According to some embodiments, the thin film encapsulation layer TFEL may be arranged on the display element layer LEL. The thin film encapsulation layer TFEL may include at least one inorganic encapsulation layer and at least one organic encapsulation layer. According to some embodiments, the thin film encapsulation layer TFEL may include the first inorganic encapsulation layer 131 and the second inorganic encapsulation layer 133, and the organic encapsulation layer 132 therebetween.
For example, the first inorganic encapsulation layer 131 and the second inorganic encapsulation layer 133 may include one or more inorganic insulating materials such as SiO2, SiNx, SiOxNy, Al2O3, TiO2, or Ta2O5, and may be formed by a chemical vapor deposition (CVD) method and the like. The organic encapsulation layer 132 may include a polymer-based material. The polymer-based material may include silicon resin, acrylic resin, epoxy resin, polyimide, polyethylene, and the like. The first inorganic encapsulation layer 131, the organic encapsulation layer 132, and the second inorganic encapsulation layer 133 may be integrally formed to cover the first display area DA1 and the second display area DA2.
The first display element LE1 and the first pixel circuit PC1 that drives the same may be all located in the first display area DA1, and the first display element LE1 and the first pixel circuit PC1 may be arranged to overlap each other. The pixel electrode 121 of the first display element LE1 may be electrically connected to the first pixel circuit PC1 through a first contact metal CM1.
According to some embodiments, while the second display element LE2 is located in the second display area DA2, the second pixel circuit PC2 that drives the second display element LE2 may be located in the peripheral area PA. The connection wiring CWL may be provided to electrically connect the second display element LE2 and the second pixel circuit PC2 to each other. The connection wiring CWL may extend from the second display area DA2 to the peripheral area PA, and at least part thereof may be arranged in the second display area DA2.
The connection wiring TWL may include, for example, a TCO. For example, the connection wiring TWL may include a conductive oxide such as ITO, IZO, ZnO, In2O3, IGO, IZGO, or AZO. Accordingly, even when the connection wiring CWL is arranged in the transmission area TA of the second display area DA2, the deterioration of light transmittance of the transmission area TA may be reduced.
According to some embodiments, the connection wiring CWL may be arranged on the interlayer insulating layer 115. The connection wiring CWL may be covered by the first organic insulating layer 117. According to some embodiments, a second contact metal CM2 and the bridge wiring BWL may be arranged on the first organic insulating layer 117. The second contact metal CM2 and the bridge wiring BWL may be covered by the second organic insulating layer 118. The second contact metal CM2 may be connected to the connection wiring CWL through a second contact hole CNT2, and the bridge wiring BWL may be connected to the connection wiring CWL through a third contact hole CNT3. The connection wiring CWL may be electrically connected to the pixel electrode 121′ of the second display element LE2 through the second contact metal CM2, and furthermore, may be electrically connected to the second pixel circuit PC2 through the bridge wiring BWL located in the peripheral area PA.
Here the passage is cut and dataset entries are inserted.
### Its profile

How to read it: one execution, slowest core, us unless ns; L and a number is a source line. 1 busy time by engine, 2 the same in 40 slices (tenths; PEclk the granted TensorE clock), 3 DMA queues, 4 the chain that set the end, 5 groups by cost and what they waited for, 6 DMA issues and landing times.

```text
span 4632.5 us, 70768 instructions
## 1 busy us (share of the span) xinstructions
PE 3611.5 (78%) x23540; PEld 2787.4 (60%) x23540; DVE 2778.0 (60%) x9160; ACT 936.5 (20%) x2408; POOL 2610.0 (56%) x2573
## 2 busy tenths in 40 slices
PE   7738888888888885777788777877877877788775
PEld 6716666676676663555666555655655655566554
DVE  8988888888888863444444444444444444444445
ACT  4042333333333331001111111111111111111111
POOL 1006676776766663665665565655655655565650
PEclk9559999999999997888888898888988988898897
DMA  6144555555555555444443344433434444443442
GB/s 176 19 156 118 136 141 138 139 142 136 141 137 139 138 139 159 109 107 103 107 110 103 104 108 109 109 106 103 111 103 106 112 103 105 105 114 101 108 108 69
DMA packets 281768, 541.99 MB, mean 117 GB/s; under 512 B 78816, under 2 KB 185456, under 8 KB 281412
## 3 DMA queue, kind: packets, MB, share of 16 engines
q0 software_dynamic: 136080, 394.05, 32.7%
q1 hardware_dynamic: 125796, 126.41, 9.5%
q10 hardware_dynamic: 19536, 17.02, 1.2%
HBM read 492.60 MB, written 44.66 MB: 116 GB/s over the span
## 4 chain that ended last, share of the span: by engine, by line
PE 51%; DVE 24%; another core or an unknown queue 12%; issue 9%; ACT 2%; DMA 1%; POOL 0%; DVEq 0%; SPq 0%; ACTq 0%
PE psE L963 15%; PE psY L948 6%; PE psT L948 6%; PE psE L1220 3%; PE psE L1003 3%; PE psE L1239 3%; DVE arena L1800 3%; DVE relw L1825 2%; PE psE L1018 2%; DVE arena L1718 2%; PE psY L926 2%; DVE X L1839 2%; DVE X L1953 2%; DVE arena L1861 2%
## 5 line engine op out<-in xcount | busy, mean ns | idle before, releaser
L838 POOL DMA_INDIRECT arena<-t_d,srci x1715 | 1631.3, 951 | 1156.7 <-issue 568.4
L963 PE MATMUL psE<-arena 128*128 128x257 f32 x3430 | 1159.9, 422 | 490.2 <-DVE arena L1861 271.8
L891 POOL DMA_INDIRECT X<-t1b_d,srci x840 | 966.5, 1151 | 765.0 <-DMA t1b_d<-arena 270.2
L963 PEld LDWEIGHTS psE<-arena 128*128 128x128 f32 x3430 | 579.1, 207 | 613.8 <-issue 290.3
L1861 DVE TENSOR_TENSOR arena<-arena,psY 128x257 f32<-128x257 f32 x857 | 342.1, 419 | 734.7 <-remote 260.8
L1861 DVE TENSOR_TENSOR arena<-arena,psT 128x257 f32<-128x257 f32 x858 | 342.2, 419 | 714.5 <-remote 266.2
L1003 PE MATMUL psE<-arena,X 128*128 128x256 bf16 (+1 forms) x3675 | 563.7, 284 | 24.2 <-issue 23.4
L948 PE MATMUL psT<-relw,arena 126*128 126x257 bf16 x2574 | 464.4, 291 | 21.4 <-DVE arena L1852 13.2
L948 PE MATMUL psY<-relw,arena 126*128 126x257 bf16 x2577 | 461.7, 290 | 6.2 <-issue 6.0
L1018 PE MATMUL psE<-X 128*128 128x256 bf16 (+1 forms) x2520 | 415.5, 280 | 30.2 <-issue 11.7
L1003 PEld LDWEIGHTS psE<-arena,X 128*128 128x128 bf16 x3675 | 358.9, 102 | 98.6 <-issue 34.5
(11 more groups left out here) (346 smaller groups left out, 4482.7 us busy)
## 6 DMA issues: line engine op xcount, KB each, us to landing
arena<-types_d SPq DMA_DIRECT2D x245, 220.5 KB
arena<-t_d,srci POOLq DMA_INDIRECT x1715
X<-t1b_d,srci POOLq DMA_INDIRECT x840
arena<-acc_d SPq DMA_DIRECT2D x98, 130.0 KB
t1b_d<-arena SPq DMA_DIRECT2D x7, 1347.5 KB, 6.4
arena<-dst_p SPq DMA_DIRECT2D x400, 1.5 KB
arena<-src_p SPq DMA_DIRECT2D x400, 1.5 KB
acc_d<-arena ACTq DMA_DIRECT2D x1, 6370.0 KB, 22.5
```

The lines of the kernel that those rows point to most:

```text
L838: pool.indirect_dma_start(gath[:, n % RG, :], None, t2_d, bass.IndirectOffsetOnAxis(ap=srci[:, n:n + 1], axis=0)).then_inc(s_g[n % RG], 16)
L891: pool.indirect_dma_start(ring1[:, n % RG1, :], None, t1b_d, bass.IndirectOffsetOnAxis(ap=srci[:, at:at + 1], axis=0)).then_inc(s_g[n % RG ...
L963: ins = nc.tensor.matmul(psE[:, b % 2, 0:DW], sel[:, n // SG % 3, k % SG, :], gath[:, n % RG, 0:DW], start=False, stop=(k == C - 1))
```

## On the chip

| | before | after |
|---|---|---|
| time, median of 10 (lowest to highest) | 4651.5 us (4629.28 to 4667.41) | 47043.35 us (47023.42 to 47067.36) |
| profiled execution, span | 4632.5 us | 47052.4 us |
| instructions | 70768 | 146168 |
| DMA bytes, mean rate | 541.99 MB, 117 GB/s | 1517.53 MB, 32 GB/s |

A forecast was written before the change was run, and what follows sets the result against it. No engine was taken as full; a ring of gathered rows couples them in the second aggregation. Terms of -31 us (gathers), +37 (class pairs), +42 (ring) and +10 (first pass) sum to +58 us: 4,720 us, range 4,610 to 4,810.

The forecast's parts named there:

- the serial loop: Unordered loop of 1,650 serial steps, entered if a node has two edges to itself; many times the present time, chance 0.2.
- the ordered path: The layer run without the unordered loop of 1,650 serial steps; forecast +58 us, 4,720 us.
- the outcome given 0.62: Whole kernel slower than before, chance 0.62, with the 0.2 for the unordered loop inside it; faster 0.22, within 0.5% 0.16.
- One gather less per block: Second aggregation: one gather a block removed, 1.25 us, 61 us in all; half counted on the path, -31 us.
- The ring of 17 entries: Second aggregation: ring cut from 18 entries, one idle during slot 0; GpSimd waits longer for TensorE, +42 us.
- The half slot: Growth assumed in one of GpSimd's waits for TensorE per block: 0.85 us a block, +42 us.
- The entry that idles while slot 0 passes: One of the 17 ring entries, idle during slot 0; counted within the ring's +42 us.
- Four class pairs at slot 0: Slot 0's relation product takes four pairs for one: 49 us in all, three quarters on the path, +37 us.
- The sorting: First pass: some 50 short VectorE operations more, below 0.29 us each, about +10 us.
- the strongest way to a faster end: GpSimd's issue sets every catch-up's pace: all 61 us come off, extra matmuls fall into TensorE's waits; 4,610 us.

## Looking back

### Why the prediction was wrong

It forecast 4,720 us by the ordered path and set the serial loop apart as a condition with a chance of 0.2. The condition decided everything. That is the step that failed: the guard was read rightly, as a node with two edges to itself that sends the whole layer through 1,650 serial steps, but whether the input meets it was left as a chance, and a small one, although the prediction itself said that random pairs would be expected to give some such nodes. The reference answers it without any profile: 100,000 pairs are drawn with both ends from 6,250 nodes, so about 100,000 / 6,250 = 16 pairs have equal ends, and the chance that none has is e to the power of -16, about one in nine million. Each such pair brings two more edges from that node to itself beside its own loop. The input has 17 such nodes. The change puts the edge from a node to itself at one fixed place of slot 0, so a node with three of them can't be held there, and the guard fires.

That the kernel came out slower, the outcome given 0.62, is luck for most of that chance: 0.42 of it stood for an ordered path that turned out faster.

The first conductive layer CL1 and a second conductive layer CL2 apart from each other may be arranged on the interlayer insulating layer 115 in the first display area DA1. A third conductive layer CL3 may be arranged on the first organic insulating layer 117.
The first conductive layer CL1 may be a conductive layer that is electrically connected through a first contact hole CNT1 to the third conductive layer CL3 which is on an upper layer of the first conductive layer CL1. The second conductive layer CL2 may be a conductive layer that is not connected to a conductive layer arranged on an upper layer of the second conductive layer CL2. In
According to some embodiments, a first protective layer PVX1 may be arranged on the first conductive layer CL1. The first protective layer PVX1 may include the same material as the connection wiring CWL. The first protective layer PVX1 may include a TCO. For example, the first protective layer PVX1 may include a conductive oxide such as ITO, IZO, ZnO, In2O3, IGO, IZGO, or AZO.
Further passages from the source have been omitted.